--- DATA RECORDS Enclosed Below ---
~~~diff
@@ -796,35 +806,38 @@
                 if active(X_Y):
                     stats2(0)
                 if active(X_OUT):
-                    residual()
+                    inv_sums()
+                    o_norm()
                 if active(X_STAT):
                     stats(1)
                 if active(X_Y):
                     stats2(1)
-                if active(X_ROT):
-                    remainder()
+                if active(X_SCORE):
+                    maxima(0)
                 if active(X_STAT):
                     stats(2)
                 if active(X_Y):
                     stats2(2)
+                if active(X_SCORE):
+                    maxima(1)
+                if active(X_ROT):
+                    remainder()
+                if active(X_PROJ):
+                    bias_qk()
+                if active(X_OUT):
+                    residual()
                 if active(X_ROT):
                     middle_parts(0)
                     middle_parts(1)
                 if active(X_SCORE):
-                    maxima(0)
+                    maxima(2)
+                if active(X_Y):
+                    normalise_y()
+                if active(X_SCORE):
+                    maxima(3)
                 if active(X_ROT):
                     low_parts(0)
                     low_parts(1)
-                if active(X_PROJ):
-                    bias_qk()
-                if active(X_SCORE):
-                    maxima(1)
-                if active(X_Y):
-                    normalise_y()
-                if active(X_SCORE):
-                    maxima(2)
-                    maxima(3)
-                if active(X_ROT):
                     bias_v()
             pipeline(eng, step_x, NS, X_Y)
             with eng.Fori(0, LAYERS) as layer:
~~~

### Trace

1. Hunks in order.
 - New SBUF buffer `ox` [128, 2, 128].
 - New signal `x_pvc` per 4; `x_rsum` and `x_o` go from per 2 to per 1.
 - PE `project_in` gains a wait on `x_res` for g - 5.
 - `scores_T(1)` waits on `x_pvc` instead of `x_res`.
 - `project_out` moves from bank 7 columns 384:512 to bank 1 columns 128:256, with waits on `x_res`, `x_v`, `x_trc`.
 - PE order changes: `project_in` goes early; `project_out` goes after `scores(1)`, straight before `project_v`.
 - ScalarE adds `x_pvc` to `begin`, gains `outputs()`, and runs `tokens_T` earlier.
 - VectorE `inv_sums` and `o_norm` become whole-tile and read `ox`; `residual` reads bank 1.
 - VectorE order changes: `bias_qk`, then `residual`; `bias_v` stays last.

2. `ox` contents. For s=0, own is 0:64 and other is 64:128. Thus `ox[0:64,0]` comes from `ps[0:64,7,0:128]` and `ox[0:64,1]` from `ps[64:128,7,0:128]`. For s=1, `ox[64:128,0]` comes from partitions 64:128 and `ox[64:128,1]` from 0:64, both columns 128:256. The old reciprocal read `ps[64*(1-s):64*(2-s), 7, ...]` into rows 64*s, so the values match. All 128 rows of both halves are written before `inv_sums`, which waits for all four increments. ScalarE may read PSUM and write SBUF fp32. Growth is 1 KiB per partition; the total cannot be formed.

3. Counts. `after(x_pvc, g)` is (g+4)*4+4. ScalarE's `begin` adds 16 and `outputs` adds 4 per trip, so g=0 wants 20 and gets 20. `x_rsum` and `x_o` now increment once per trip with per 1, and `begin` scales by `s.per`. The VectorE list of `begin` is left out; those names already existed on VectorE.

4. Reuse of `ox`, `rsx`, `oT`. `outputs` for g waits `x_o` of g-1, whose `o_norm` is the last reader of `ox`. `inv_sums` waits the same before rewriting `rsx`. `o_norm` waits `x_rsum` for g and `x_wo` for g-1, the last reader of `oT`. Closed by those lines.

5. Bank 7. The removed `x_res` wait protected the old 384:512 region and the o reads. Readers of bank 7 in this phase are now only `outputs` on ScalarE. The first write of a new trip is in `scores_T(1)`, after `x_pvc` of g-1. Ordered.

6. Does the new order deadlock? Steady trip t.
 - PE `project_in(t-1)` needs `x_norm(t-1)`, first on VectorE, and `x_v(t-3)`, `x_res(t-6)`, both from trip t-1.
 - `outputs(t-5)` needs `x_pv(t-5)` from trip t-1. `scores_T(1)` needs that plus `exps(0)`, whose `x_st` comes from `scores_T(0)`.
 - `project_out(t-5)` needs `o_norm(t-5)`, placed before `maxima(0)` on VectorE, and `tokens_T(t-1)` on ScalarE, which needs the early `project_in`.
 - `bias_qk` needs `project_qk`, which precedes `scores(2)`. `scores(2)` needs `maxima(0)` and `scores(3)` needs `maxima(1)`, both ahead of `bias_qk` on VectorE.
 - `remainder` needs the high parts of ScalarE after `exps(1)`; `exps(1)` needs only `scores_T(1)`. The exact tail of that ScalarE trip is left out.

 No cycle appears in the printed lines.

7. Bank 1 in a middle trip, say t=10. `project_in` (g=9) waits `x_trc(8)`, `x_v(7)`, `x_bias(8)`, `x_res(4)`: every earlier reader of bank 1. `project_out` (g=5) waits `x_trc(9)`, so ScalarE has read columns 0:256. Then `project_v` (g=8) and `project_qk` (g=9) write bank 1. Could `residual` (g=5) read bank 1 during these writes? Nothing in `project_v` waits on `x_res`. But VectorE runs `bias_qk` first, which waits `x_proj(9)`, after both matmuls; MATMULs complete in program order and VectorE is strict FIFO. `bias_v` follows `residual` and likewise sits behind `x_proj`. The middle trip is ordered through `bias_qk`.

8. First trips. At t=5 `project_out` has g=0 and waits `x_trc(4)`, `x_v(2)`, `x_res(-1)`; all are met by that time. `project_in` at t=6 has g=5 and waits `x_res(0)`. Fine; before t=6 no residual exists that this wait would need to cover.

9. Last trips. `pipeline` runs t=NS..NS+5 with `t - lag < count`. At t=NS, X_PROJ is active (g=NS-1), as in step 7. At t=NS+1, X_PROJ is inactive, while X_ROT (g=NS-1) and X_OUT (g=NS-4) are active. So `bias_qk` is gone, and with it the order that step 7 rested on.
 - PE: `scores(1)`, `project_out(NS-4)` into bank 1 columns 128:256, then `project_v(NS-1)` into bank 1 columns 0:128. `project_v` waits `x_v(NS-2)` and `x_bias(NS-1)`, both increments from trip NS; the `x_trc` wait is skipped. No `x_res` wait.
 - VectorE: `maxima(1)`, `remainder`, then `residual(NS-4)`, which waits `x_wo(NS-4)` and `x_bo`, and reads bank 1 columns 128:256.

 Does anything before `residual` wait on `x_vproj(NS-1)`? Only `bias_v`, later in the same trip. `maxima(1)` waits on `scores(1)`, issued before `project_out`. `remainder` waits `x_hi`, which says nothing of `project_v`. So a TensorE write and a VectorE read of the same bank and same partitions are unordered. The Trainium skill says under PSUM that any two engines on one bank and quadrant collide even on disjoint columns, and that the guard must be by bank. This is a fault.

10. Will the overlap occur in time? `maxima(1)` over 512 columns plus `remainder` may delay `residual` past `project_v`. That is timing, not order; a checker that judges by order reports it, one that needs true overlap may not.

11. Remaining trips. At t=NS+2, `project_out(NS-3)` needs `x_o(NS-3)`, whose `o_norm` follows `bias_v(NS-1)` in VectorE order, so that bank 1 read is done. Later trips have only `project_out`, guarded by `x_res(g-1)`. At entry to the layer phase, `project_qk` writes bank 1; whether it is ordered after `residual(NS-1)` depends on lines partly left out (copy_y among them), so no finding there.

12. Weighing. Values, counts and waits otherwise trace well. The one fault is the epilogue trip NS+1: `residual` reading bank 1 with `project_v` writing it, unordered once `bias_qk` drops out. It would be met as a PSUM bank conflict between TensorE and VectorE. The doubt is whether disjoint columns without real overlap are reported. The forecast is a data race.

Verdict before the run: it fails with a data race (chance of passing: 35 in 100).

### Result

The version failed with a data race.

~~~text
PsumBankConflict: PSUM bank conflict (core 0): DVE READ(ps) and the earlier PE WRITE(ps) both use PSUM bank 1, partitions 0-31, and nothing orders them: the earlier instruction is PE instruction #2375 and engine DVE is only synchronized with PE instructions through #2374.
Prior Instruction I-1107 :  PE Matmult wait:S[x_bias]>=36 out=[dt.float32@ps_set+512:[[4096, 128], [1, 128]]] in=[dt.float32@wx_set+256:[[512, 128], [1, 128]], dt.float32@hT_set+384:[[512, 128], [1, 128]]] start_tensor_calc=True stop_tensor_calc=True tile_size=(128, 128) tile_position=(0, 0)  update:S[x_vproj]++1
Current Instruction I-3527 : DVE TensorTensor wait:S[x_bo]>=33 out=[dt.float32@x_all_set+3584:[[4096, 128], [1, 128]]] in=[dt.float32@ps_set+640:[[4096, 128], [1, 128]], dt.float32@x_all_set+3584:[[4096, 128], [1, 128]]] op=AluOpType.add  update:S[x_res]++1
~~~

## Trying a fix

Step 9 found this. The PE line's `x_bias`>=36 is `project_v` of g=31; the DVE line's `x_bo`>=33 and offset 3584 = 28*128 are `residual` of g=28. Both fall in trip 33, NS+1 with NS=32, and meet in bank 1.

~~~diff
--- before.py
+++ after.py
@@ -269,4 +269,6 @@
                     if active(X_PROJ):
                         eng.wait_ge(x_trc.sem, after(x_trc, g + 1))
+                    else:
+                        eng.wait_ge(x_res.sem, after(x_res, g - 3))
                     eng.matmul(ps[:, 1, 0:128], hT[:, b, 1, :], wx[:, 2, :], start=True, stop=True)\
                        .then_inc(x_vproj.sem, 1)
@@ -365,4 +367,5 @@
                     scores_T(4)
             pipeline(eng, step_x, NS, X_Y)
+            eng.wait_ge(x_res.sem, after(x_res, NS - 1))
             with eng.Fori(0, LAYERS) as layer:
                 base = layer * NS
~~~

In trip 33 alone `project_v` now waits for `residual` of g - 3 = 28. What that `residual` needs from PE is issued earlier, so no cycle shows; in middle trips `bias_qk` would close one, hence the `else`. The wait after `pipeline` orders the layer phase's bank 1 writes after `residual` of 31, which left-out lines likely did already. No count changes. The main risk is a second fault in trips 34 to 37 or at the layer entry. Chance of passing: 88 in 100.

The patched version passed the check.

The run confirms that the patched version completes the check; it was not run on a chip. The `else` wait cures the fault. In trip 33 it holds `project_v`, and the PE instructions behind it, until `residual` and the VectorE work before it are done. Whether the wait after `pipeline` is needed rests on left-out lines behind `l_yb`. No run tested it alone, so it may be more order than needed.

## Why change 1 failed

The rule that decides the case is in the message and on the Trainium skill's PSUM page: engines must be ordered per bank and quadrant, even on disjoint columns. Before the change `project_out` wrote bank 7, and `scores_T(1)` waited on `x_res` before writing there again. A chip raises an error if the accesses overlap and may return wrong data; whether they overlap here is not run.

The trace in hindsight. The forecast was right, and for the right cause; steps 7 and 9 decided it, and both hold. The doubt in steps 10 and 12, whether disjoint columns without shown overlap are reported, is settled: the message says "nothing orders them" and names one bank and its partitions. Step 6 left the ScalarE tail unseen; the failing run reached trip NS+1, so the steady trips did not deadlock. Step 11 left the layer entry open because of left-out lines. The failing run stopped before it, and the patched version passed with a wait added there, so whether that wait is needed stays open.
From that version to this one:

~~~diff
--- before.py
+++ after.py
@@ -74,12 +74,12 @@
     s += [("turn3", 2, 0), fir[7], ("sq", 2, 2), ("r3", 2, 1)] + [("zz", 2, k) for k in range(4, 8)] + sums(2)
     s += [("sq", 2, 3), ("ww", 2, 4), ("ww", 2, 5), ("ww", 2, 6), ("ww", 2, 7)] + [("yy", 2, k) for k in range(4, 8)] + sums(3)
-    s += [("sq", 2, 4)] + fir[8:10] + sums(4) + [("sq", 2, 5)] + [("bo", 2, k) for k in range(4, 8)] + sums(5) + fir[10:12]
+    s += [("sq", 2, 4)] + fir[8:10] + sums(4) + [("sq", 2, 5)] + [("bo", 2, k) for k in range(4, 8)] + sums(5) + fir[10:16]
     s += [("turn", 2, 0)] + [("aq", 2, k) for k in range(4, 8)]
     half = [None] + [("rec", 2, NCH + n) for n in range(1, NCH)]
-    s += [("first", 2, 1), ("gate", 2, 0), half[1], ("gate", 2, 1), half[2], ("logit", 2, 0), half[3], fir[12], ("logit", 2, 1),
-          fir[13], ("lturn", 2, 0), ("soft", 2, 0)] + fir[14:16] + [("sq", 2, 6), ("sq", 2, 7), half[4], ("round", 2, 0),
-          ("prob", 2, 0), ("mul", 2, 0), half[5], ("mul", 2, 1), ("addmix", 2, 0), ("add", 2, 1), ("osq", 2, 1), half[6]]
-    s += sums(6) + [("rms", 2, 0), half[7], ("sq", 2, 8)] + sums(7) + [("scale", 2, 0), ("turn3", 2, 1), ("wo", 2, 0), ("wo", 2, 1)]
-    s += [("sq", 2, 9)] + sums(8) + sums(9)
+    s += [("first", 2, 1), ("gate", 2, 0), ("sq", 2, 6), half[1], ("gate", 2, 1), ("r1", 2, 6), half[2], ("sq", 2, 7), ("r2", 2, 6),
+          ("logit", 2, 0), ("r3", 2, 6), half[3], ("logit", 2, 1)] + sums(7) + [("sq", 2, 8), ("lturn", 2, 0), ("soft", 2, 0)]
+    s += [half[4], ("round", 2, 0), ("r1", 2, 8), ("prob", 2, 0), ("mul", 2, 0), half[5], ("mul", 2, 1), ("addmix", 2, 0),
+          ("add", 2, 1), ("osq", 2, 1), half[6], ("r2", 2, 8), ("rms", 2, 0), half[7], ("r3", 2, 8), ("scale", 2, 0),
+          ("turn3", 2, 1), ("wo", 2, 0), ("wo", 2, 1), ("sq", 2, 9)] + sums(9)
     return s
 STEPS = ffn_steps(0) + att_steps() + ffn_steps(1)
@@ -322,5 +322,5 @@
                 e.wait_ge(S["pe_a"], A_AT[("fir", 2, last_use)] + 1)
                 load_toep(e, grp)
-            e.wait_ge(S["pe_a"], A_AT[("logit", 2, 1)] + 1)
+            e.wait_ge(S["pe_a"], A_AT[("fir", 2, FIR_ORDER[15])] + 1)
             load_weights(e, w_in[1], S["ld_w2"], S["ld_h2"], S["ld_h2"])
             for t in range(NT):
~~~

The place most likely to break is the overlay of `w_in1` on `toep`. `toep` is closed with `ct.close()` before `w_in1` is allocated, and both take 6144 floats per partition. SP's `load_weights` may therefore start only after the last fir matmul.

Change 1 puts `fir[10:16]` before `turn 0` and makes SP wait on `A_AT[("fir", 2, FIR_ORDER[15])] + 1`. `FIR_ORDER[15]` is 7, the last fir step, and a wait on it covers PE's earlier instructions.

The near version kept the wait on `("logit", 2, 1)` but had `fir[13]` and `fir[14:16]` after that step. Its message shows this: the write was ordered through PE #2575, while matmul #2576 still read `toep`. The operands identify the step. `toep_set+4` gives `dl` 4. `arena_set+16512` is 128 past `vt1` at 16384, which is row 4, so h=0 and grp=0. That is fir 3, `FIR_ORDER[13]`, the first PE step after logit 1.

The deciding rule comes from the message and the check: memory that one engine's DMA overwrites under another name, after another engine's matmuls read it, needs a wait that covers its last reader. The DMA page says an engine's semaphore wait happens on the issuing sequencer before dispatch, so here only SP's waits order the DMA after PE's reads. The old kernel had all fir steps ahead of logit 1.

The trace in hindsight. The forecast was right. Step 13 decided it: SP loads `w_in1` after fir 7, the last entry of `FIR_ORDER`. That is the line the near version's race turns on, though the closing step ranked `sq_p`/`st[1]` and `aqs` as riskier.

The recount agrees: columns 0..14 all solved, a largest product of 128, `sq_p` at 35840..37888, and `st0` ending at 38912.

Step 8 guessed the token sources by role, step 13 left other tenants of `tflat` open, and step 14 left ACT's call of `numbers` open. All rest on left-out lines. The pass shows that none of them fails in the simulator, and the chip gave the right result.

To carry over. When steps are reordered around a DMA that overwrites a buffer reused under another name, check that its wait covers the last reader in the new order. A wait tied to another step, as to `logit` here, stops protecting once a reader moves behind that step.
--- End of Enclosed DATA RECORDS ---
» EXERCISE DESCRIPTION
All that belongs in the answer is the run of lines above from the line containing "on ScalarE, which" through the line containing "both ahead of", exactly as written.

» WRITTEN REPLY
 - `project_out(t-5)` needs `o_norm(t-5)`, placed before `maxima(0)` on VectorE, and `tokens_T(t-1)` on ScalarE, which needs the early `project_in`.
 - `bias_qk` needs `project_qk`, which precedes `scores(2)`. `scores(2)` needs `maxima(0)` and `scores(3)` needs `maxima(1)`, both ahead of `bias_qk` on VectorE.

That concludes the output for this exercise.